• [Information]:
* * *
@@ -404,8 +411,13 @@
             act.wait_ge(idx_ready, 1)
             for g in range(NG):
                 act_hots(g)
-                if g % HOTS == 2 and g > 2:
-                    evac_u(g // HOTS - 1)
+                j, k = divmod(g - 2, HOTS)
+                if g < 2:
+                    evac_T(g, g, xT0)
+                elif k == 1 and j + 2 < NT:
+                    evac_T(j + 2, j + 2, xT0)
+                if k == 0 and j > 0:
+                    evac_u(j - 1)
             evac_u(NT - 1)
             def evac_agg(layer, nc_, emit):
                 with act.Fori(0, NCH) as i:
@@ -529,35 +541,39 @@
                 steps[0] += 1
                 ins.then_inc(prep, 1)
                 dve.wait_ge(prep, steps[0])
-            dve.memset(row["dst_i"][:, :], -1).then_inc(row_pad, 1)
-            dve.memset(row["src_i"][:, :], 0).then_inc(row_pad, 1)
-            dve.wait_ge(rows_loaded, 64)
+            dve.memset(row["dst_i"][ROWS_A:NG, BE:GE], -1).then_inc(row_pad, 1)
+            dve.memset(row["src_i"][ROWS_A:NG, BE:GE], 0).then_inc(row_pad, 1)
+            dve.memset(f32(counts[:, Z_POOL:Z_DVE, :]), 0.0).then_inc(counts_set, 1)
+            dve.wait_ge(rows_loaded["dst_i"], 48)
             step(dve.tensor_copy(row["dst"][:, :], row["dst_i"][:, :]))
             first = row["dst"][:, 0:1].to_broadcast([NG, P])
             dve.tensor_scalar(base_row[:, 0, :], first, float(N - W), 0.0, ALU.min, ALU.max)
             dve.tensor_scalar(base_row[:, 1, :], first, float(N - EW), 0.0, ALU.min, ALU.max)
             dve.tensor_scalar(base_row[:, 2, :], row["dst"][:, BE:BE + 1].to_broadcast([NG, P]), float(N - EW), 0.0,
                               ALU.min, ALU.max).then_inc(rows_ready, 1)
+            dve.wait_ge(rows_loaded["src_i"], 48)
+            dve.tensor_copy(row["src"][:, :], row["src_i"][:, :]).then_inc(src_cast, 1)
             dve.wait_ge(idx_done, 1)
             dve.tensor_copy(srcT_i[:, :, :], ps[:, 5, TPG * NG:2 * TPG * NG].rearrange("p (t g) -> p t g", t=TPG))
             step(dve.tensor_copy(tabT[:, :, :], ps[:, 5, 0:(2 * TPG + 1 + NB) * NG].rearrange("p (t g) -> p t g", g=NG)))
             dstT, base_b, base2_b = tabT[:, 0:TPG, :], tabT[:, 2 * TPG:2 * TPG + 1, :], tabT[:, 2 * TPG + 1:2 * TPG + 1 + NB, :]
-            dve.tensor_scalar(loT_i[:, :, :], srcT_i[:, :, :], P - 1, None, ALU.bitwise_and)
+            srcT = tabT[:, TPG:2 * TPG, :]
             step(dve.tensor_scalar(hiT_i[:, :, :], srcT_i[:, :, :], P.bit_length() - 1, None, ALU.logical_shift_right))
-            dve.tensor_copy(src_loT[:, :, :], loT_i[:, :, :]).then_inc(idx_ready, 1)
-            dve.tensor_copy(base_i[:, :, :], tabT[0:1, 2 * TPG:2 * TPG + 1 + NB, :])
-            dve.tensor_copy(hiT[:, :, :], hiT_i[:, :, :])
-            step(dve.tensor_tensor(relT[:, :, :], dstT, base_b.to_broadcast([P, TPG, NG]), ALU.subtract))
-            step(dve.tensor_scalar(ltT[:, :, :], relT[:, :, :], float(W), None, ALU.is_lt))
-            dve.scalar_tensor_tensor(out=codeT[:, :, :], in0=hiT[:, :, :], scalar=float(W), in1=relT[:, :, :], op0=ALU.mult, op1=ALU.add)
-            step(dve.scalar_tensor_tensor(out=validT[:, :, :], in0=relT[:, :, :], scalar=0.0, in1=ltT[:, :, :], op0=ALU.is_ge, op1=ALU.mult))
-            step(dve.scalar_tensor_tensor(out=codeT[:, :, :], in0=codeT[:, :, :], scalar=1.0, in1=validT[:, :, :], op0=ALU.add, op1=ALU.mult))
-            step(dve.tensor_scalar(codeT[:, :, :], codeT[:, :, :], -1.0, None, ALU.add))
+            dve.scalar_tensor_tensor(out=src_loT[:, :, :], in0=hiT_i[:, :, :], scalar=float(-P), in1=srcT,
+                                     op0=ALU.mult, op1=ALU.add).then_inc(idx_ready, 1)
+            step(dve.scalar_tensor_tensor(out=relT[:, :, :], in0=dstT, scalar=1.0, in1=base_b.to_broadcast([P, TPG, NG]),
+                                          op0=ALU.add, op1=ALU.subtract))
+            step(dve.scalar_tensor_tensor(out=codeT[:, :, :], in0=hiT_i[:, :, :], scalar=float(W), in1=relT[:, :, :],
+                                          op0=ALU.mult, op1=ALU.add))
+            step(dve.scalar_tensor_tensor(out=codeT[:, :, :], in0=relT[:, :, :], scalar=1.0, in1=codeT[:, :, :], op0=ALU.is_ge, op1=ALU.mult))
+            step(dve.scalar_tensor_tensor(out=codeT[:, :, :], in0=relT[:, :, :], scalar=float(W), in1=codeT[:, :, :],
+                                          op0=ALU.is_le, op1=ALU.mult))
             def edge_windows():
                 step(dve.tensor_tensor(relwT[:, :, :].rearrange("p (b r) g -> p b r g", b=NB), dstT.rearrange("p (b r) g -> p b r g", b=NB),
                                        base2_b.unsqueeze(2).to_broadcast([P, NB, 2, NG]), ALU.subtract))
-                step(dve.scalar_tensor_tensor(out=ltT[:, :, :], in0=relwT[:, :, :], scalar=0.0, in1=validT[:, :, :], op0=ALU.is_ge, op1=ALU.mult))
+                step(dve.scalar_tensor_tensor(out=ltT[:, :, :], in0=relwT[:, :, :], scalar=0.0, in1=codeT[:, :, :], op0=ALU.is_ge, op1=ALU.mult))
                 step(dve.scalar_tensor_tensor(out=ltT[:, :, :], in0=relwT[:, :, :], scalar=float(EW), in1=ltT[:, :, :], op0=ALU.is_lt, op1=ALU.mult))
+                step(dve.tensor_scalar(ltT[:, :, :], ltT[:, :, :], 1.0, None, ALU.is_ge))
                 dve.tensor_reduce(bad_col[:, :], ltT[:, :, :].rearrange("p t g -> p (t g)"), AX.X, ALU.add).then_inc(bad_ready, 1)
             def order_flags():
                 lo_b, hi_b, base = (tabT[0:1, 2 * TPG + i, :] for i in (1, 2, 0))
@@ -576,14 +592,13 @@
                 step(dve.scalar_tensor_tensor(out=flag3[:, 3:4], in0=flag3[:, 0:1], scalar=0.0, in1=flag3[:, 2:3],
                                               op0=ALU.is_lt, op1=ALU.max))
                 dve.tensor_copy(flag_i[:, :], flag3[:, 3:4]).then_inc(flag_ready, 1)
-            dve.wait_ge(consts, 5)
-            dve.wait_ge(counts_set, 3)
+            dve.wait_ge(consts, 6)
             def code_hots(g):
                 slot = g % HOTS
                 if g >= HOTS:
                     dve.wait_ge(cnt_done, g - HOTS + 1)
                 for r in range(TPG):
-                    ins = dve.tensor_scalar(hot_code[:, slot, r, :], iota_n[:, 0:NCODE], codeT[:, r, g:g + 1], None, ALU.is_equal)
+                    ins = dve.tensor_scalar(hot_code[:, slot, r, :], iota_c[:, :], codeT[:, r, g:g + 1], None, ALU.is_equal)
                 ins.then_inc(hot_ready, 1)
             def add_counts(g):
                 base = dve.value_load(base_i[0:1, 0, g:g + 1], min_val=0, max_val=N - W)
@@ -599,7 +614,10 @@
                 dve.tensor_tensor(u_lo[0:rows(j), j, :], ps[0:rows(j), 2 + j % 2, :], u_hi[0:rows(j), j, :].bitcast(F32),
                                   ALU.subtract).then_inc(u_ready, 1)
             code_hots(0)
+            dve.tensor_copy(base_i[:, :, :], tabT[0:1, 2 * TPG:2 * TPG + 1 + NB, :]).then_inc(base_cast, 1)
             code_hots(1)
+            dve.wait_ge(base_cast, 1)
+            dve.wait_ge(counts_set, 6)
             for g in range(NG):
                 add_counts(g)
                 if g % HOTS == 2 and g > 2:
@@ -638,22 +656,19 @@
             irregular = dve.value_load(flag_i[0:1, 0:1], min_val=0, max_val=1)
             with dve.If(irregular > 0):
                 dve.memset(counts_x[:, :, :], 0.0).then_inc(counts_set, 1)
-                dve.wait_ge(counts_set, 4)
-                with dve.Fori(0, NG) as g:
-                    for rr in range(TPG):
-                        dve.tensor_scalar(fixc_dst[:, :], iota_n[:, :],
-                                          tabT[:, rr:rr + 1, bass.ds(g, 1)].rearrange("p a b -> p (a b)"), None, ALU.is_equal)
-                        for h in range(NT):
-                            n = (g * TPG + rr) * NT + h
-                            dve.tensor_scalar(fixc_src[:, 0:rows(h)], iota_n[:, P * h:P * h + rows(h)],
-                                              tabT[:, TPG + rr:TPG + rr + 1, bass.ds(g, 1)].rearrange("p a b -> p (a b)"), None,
* * *
• [Task details]:
Show me every line of the entries above that holds "None".

• [Written answer]:
-            dve.tensor_scalar(loT_i[:, :, :], srcT_i[:, :, :], P - 1, None, ALU.bitwise_and)
             step(dve.tensor_scalar(hiT_i[:, :, :], srcT_i[:, :, :], P.bit_length() - 1, None, ALU.logical_shift_right))
-            step(dve.tensor_scalar(ltT[:, :, :], relT[:, :, :], float(W), None, ALU.is_lt))
-            step(dve.tensor_scalar(codeT[:, :, :], codeT[:, :, :], -1.0, None, ALU.add))
+                step(dve.tensor_scalar(ltT[:, :, :], ltT[:, :, :], 1.0, None, ALU.is_ge))
-                    ins = dve.tensor_scalar(hot_code[:, slot, r, :], iota_n[:, 0:NCODE], codeT[:, r, g:g + 1], None, ALU.is_equal)
+                    ins = dve.tensor_scalar(hot_code[:, slot, r, :], iota_c[:, :], codeT[:, r, g:g + 1], None, ALU.is_equal)
-                                          tabT[:, rr:rr + 1, bass.ds(g, 1)].rearrange("p a b -> p (a b)"), None, ALU.is_equal)
-                                              tabT[:, TPG + rr:TPG + rr + 1, bass.ds(g, 1)].rearrange("p a b -> p (a b)"), None,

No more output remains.